Er würde auch eine Menge Arbeit bedeuten, vor allem eine andere Logistik, sagt Stiftsdirektor Kunde. Pläne gibt es bereits. Ein Welterbezentrum vis à vis vom Dom ist angedacht. Dort befindet sich die ehemalige Bischofskurie, sie könnte saniert und als Besucherzen­trum mit Servicebereich eingerichtet werden. Die Ideen dazu sind schon gewachsen, zwei Arbeitsgruppen gibt es und Überlegungen, wie nicht nur der Dom Naumburg, sondern auch die Kulturlandschaft des Saale-Unstrut-Gebietes präsentiert werden könnte.
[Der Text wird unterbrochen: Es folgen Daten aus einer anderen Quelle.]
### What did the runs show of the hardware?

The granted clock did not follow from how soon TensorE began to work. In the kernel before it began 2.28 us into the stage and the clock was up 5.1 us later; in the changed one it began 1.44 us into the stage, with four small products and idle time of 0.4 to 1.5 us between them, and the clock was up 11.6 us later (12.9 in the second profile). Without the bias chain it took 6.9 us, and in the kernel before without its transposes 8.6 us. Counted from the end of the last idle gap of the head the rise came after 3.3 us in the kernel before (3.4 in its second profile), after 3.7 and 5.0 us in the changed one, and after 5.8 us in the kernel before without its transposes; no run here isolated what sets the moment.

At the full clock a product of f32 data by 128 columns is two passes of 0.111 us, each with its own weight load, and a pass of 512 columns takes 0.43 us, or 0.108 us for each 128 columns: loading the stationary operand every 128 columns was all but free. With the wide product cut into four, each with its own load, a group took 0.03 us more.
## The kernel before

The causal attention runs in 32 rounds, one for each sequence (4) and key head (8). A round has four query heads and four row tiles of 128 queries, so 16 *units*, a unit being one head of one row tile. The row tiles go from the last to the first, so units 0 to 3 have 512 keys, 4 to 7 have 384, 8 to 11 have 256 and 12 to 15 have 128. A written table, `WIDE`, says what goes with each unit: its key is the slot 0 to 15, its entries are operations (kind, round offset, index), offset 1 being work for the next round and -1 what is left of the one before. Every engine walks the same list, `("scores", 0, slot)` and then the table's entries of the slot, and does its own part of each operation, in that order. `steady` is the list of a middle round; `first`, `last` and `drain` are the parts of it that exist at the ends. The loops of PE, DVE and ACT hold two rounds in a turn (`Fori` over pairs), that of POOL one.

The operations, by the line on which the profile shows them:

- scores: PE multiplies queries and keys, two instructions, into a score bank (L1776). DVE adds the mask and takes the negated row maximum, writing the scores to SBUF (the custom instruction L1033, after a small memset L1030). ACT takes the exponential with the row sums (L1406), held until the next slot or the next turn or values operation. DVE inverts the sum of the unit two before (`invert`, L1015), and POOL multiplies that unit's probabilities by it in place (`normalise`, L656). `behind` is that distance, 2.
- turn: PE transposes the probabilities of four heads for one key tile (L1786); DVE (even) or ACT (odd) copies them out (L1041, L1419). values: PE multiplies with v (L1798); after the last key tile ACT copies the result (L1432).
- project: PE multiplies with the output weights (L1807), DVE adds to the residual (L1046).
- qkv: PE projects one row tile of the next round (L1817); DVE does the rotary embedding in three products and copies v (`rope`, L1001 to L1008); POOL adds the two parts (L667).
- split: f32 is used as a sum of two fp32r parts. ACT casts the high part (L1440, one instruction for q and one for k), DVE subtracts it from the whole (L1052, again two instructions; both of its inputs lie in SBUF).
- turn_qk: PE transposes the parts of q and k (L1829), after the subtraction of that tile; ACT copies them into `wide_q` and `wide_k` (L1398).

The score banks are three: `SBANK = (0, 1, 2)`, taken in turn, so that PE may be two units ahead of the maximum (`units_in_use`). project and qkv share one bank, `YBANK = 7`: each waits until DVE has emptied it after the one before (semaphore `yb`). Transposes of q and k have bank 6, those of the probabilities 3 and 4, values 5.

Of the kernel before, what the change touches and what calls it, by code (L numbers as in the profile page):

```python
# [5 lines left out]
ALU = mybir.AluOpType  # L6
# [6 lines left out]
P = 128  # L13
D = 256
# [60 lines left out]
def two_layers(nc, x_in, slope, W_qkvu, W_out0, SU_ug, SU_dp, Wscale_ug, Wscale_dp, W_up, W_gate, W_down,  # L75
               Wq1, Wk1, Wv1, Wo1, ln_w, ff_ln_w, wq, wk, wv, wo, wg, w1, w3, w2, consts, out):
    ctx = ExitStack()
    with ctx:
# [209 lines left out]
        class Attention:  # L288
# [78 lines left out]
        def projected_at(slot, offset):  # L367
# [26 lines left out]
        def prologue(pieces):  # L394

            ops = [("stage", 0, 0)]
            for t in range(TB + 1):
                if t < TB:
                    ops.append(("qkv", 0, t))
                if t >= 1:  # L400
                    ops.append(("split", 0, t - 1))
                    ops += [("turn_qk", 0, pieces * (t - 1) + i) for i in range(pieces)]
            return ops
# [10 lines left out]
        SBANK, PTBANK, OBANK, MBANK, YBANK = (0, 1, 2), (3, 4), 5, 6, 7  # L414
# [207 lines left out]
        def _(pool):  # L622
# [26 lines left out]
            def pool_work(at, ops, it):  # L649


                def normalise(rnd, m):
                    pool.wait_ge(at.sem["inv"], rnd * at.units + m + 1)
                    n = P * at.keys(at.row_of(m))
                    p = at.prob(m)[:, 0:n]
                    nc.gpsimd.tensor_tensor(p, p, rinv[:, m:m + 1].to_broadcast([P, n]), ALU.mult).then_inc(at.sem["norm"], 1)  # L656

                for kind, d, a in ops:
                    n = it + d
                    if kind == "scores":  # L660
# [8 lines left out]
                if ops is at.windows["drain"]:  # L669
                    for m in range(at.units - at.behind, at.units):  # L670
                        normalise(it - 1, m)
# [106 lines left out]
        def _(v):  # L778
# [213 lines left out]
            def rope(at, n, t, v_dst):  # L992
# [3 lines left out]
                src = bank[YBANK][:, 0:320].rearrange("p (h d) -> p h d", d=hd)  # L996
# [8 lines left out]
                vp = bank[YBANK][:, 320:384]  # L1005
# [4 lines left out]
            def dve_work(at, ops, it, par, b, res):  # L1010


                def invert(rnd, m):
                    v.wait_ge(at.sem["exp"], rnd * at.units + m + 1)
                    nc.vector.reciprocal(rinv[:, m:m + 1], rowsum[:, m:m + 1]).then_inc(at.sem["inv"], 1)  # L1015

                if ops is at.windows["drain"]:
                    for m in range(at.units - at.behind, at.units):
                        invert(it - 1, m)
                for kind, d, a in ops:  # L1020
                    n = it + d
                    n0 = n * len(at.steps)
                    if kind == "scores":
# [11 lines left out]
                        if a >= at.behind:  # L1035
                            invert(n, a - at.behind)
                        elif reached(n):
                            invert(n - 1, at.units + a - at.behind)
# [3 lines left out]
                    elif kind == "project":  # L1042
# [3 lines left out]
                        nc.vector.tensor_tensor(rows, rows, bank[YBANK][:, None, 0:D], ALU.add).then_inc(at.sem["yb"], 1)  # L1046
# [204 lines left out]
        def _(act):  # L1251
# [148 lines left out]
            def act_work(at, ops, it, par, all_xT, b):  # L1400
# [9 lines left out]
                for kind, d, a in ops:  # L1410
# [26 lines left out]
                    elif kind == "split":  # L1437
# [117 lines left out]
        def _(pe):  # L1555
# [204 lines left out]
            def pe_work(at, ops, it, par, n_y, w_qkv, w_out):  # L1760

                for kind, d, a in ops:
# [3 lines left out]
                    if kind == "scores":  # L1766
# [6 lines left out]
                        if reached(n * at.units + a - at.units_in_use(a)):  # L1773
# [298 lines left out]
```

Fakt ist aber: Ohne Titel kein Welterbezentrum.

Ein Countdown wie zuletzt, ein größeres Fest, Hunderte Welterbe-Ballons, so etwas ist dieses Mal nicht geplant, heißt es aus dem Rathaus. Ist doch die Sorge zu groß, dass es wieder nicht klappen könnte?

Egal, wie die Entscheidung ausfällt: Die Vereinigten Domstifter zu Merseburg und Naumburg und des Kollegiatstifts Zeitz laden gemeinsam mit der Stadt Naumburg, dem Burgenlandkreis, dem Welterbe-Förderverein und der Evangelischen Kirchengemeinde Naumburg ein, den Dom zu besuchen. Am 1. Juli, dem Tag nach der Entscheidung, ist der Eintritt kostenfrei. Statements sind angekündigt, ebenso eine Pressekonferenz am 4. Juli. Dann ist die Delegation aus Bahrain zurück – vielleicht ja mit strahlenden Gesichtern.